/---

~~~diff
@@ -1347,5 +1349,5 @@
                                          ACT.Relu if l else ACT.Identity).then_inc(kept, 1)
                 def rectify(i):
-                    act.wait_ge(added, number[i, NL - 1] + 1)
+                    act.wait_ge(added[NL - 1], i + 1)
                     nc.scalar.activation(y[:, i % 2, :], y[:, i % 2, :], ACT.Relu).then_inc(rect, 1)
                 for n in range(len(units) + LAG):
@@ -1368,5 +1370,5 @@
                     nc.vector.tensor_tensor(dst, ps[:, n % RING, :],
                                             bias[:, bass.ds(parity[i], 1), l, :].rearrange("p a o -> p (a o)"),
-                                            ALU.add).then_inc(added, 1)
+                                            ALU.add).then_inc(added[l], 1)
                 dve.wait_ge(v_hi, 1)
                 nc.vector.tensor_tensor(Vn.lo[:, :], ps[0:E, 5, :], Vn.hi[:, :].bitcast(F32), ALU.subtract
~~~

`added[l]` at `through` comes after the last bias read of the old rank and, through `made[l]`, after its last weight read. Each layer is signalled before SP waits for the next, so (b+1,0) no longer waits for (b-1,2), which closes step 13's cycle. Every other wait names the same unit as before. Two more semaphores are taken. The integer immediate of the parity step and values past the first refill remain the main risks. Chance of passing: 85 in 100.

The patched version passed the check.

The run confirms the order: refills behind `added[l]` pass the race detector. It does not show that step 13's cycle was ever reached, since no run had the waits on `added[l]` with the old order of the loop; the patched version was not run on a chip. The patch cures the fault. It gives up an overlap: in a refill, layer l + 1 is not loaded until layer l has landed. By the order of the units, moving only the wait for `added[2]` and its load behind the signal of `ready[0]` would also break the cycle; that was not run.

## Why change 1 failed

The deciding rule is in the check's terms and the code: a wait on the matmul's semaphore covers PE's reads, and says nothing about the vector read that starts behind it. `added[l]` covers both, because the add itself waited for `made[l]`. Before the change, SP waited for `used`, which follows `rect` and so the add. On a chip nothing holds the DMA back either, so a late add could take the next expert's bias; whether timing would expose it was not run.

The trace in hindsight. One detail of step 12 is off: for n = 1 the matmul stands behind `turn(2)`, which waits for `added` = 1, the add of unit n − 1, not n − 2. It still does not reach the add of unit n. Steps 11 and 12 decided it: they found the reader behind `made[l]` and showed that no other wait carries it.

\---

Your instructions:
Out of the data above, transcribe exactly and only the lines starting with the line that has "passing: 85 in 100." and going on through the line that has "The patched version passed the check.", both included.

Result for this task:
`added[l]` at `through` comes after the last bias read of the old rank and, through `made[l]`, after its last weight read. Each layer is signalled before SP waits for the next, so (b+1,0) no longer waits for (b-1,2), which closes step 13's cycle. Every other wait names the same unit as before. Two more semaphores are taken. The integer immediate of the parity step and values past the first refill remain the main risks. Chance of passing: 85 in 100.

The patched version passed the check.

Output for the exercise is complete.